第 2907 号2004.10.10
「 無題 」
酒井 登美子(ペンネーム)
「お昼をご一緒に」と近所に住む友人から声がかかって、その嬉しい申し出に早速お訪ねしました。その頃の私は、主人の長期出張や子供の反抗期等が重なって気持ちの晴れない毎日が続いていました。
笑顔で迎えられた友人宅の居間には、黒塗りの座卓とかすり模様の座布団がお客を待っているかのように置かれていました。日のにおいに木犀の香りが混ざって、やわらかい風が部屋の隅々にまで入って来ます。久しぶりに心がゆったりとしました。すすめられるままに席に着くと、目の前に出来たての栗ご飯。友達がていねいに皮むきした跡がすがすがしい大粒の栗。ご飯は塩加減も良く栗の甘さをふっくらとひき立てます。「田舎から届いたので、おばあちゃんと昨夜のうちに皮むきしたの」。やがて湯気の立ちのぼる朱色のおわんが差し出されました。上に三ッ葉がこんもりとしたかきたま汁です。葛がかかった汁は
夏の疲れを押し出してくれるようでフーフー言っていただきました。
小皿には、ほど良く漬かったきゅうり。はし休めにぴったりです。
おばあちゃんこと、ご主人のお母様は食後のお茶をいただいている時、顔をのぞかせました。
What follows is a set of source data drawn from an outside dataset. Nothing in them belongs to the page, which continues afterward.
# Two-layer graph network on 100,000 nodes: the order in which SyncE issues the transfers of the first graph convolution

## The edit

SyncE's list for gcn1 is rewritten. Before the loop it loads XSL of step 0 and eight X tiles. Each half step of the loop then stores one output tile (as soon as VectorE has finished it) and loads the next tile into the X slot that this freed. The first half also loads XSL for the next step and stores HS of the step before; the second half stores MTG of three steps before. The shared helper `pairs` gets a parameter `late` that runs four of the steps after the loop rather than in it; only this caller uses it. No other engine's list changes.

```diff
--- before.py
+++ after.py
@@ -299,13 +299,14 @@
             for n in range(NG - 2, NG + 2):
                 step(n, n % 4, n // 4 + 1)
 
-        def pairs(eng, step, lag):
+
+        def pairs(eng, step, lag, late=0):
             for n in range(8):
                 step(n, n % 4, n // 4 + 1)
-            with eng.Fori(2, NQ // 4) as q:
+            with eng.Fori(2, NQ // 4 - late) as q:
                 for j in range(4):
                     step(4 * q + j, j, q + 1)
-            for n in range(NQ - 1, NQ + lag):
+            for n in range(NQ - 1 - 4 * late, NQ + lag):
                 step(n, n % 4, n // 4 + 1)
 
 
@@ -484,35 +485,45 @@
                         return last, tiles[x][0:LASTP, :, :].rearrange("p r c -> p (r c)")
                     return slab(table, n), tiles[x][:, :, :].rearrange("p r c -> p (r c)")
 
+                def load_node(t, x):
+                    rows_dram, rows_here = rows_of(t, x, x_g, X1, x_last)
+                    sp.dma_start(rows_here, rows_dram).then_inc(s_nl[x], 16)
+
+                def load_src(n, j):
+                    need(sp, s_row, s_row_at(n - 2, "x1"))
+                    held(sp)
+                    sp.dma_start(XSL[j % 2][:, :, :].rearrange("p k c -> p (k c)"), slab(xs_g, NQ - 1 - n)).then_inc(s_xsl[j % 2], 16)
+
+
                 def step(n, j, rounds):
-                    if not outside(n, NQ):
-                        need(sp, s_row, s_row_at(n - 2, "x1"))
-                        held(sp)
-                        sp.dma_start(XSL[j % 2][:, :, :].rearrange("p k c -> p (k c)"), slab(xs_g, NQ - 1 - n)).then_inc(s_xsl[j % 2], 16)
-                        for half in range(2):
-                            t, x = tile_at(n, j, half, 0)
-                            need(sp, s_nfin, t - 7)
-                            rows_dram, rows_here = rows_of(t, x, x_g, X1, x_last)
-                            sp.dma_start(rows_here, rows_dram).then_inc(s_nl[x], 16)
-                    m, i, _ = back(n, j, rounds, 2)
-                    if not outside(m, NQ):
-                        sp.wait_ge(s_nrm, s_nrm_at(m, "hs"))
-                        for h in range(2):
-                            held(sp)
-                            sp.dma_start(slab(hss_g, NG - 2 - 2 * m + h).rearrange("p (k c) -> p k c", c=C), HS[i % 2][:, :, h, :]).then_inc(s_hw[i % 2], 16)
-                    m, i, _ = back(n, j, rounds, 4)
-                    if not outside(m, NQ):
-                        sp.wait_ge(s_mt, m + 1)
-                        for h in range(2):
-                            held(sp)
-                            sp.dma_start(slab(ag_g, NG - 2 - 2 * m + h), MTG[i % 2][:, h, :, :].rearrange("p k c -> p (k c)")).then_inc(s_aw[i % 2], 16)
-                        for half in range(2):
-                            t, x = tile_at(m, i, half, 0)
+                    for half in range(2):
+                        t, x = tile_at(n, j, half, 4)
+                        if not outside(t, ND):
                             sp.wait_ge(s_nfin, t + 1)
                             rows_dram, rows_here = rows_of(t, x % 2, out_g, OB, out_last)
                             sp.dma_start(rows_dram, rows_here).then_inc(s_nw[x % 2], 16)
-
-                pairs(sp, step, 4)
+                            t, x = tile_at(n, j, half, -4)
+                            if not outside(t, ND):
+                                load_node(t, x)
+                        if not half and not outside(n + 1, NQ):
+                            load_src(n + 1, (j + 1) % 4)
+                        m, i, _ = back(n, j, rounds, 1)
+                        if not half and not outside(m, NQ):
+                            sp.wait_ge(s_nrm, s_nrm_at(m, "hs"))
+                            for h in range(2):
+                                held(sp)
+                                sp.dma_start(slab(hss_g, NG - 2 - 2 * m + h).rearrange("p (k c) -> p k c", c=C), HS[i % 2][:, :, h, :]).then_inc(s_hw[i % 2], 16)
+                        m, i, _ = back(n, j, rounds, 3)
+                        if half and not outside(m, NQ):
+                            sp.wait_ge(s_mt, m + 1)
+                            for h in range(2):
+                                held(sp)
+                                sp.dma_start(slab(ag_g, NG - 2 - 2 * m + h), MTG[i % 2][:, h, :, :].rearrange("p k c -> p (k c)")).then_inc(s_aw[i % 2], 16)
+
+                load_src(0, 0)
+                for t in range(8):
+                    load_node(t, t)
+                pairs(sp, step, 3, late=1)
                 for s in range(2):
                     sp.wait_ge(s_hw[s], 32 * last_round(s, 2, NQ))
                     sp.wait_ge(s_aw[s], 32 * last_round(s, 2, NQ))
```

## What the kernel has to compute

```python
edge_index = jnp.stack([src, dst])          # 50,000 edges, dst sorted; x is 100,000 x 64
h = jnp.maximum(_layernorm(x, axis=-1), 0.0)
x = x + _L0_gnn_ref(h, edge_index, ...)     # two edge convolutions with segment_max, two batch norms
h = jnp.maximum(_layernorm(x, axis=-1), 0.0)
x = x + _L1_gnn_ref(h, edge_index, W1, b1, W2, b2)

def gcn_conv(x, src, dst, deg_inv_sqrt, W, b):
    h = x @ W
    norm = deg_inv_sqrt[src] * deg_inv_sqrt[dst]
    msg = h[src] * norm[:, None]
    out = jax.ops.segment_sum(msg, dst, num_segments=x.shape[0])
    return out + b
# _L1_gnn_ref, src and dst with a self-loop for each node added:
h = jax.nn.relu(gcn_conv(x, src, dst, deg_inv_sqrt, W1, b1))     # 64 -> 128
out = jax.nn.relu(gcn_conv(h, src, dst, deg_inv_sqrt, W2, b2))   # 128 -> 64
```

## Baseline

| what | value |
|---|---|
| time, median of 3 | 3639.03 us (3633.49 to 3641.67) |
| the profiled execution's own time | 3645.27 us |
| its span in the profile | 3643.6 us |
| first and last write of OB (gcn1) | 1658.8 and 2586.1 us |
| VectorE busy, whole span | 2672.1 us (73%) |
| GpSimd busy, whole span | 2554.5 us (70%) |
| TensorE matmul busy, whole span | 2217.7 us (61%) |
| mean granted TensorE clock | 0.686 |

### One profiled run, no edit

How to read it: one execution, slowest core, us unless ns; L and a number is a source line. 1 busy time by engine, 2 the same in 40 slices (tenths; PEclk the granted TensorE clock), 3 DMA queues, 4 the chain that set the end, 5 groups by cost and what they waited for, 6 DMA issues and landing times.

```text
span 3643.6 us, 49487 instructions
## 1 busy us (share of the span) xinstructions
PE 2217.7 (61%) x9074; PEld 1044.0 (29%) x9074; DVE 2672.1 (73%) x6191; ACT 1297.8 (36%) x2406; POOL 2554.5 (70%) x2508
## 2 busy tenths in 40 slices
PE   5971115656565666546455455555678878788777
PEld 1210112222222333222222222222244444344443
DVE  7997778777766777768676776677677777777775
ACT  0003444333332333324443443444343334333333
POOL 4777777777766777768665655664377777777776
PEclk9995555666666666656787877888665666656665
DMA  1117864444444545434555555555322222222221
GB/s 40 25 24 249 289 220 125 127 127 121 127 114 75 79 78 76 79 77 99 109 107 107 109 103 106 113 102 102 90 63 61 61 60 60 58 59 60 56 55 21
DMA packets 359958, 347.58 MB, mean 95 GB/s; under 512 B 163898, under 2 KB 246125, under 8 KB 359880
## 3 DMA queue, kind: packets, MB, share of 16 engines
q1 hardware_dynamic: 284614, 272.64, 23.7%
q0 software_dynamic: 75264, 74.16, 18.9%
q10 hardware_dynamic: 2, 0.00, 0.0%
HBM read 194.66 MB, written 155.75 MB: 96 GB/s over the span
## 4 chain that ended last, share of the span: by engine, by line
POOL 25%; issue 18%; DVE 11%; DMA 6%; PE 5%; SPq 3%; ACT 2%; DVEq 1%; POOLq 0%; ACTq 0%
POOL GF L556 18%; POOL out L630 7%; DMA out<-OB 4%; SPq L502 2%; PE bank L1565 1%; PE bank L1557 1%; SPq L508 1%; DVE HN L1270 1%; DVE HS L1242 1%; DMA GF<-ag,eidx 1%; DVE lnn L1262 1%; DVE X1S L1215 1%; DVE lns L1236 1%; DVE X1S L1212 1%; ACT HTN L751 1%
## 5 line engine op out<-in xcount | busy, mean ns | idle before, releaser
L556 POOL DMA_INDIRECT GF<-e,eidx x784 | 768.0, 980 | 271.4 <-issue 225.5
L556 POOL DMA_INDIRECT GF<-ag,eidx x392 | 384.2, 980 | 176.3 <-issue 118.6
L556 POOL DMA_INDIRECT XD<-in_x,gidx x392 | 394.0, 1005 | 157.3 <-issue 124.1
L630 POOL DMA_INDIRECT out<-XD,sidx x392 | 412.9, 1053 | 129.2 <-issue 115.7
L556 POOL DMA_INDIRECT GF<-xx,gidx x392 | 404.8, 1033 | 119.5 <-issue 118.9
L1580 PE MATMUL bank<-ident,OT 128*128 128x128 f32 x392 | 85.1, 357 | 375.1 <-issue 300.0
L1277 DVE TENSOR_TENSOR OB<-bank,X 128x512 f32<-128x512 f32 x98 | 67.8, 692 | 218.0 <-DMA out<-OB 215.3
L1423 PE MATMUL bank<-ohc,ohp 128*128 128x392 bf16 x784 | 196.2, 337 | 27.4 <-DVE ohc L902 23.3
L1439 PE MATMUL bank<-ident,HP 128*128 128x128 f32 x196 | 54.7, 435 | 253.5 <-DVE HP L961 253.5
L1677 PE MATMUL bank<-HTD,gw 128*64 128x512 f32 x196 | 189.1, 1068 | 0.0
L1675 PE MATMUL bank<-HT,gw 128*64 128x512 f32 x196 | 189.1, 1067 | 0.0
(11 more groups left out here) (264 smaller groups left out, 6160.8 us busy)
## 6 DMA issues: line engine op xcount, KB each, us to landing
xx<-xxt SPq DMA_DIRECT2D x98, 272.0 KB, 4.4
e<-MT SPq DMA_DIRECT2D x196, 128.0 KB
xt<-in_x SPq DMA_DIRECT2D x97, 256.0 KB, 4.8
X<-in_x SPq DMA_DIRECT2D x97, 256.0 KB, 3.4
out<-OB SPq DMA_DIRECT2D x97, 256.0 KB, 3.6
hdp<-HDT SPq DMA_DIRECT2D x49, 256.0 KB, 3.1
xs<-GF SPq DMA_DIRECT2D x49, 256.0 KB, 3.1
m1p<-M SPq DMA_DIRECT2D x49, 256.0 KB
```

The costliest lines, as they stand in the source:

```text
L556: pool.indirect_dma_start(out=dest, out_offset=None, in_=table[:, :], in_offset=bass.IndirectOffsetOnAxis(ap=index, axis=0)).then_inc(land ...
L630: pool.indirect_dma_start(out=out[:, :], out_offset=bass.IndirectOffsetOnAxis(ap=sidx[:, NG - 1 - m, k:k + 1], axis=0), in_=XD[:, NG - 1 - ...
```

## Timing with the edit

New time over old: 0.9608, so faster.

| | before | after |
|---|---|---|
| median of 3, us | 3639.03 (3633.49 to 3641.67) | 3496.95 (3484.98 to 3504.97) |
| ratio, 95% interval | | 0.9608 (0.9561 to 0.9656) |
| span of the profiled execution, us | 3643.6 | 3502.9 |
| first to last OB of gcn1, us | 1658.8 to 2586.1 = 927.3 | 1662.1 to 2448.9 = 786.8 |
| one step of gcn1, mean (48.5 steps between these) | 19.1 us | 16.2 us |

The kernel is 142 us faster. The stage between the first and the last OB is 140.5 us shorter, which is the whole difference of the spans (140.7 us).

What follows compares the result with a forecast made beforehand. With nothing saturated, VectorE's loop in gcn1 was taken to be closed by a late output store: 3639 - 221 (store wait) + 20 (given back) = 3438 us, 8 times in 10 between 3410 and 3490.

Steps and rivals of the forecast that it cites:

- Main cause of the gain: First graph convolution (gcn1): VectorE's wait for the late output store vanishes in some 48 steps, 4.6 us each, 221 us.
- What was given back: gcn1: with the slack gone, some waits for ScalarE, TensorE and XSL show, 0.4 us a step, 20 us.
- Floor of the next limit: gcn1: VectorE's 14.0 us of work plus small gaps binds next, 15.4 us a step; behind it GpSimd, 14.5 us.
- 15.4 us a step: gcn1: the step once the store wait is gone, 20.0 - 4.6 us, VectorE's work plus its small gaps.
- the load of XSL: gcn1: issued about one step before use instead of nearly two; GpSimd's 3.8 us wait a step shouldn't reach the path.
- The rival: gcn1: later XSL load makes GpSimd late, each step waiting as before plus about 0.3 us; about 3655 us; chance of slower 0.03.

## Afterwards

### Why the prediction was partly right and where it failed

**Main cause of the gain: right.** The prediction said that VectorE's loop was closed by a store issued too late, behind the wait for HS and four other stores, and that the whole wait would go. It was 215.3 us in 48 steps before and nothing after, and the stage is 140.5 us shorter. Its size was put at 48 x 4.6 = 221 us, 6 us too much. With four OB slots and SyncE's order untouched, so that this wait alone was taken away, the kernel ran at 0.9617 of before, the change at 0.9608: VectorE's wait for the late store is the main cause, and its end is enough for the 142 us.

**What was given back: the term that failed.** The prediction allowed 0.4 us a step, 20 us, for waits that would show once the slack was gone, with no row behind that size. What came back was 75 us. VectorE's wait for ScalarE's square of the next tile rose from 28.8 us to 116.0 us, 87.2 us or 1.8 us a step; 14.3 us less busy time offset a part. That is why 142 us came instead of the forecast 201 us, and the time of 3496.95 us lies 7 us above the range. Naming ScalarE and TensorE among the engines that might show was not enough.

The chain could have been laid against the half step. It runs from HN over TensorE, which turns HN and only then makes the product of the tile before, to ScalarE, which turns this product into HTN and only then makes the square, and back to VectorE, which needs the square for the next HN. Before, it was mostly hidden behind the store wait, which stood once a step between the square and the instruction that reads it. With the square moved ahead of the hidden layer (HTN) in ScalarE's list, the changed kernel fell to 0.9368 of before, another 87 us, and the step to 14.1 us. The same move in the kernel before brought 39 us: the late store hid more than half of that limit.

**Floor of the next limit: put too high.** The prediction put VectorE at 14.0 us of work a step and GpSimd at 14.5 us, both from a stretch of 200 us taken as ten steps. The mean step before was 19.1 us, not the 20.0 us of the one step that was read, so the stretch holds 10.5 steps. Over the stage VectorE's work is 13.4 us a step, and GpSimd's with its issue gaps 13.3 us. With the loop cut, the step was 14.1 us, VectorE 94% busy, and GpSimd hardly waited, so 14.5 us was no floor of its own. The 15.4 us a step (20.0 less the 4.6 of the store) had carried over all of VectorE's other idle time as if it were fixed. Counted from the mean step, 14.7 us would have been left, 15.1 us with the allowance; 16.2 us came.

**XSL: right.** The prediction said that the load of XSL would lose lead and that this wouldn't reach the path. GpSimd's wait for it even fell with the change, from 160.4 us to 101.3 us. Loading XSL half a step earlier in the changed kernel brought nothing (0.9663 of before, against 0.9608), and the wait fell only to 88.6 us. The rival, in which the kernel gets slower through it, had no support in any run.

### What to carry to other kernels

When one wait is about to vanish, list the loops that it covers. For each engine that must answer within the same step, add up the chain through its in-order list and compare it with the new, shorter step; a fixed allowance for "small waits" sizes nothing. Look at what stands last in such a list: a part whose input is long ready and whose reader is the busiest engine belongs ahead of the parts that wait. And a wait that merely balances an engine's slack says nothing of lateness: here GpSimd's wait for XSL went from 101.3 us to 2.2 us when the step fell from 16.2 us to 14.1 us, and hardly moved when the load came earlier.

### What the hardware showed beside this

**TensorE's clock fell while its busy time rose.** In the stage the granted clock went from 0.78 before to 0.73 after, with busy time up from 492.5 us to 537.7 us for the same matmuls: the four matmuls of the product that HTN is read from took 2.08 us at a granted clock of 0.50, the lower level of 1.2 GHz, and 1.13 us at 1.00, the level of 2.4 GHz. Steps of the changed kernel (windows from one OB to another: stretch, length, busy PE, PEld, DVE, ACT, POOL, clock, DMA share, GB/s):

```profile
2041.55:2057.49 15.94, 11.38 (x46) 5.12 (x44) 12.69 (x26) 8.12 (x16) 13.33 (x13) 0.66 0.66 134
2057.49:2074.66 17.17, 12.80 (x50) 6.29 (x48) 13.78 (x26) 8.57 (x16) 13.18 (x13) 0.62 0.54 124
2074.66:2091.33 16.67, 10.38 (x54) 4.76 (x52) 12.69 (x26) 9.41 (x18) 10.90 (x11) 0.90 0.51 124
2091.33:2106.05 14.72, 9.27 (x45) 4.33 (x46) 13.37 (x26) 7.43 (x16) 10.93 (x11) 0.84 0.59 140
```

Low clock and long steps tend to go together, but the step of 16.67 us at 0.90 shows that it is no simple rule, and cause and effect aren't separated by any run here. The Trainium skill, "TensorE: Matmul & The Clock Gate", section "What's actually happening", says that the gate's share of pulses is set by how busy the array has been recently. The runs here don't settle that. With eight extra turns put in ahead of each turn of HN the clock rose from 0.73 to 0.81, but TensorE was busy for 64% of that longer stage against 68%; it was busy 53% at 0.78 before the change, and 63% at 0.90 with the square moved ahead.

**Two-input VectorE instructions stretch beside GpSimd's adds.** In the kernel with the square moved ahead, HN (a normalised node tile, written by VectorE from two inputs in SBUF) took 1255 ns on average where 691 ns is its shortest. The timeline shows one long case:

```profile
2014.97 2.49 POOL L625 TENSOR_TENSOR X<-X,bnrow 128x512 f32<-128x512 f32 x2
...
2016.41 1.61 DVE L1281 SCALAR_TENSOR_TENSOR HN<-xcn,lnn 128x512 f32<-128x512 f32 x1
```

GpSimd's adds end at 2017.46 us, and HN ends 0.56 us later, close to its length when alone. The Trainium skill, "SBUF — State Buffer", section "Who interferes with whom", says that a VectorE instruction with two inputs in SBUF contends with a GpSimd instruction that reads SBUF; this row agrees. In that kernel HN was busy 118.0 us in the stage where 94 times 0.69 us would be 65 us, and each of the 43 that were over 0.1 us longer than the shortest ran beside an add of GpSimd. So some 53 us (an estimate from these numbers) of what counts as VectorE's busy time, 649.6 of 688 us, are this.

子供の話になった時、「ちょっと、お手を拝見」と言って私の左手を御自分の両手に包むように取られてじっと見つめていらっしゃいました。そして「大丈夫、お宅のお子はみないい子、立派になりなさいますよ」と言ってくださったのです。その言葉を聞いて心がスッと軽くなりました。
それからは子供の亊で不安になると、あの「大丈夫」の言葉が心をよぎって、以前よりは一呼吸おいてから考えられるようになった気がします。温かなおもてなしに心が弾んで、思い出に残る秋の1日となりました。